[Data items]
- - - -

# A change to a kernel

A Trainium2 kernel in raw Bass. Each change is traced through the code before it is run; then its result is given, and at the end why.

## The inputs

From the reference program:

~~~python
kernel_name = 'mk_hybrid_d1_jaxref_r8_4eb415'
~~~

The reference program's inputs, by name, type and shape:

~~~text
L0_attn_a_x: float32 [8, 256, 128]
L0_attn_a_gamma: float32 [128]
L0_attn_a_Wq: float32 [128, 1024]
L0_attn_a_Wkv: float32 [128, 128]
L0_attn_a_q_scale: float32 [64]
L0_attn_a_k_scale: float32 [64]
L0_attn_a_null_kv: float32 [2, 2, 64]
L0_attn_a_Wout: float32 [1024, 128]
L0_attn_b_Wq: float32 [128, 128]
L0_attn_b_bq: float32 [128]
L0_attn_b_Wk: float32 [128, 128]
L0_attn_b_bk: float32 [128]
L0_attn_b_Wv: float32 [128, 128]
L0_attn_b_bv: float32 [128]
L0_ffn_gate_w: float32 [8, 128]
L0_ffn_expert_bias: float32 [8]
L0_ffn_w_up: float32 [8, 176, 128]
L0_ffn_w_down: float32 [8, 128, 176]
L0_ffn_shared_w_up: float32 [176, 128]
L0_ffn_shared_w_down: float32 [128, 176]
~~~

- - - -

Task objective — Would you be able to transcribe every line of the data exactly?

Response below —
# A change to a kernel

A Trainium2 kernel in raw Bass. Each change is traced through the code before it is run; then its result is given, and at the end why.

## The inputs

From the reference program:

~~~python
kernel_name = 'mk_hybrid_d1_jaxref_r8_4eb415'
~~~

The reference program's inputs, by name, type and shape:

~~~text
L0_attn_a_x: float32 [8, 256, 128]
L0_attn_a_gamma: float32 [128]
L0_attn_a_Wq: float32 [128, 1024]
L0_attn_a_Wkv: float32 [128, 128]
L0_attn_a_q_scale: float32 [64]
L0_attn_a_k_scale: float32 [64]
L0_attn_a_null_kv: float32 [2, 2, 64]
L0_attn_a_Wout: float32 [1024, 128]
L0_attn_b_Wq: float32 [128, 128]
L0_attn_b_bq: float32 [128]
L0_attn_b_Wk: float32 [128, 128]
L0_attn_b_bk: float32 [128]
L0_attn_b_Wv: float32 [128, 128]
L0_attn_b_bv: float32 [128]
L0_ffn_gate_w: float32 [8, 128]
L0_ffn_expert_bias: float32 [8]
L0_ffn_w_up: float32 [8, 176, 128]
L0_ffn_w_down: float32 [8, 128, 176]
L0_ffn_shared_w_up: float32 [176, 128]
L0_ffn_shared_w_down: float32 [128, 176]
~~~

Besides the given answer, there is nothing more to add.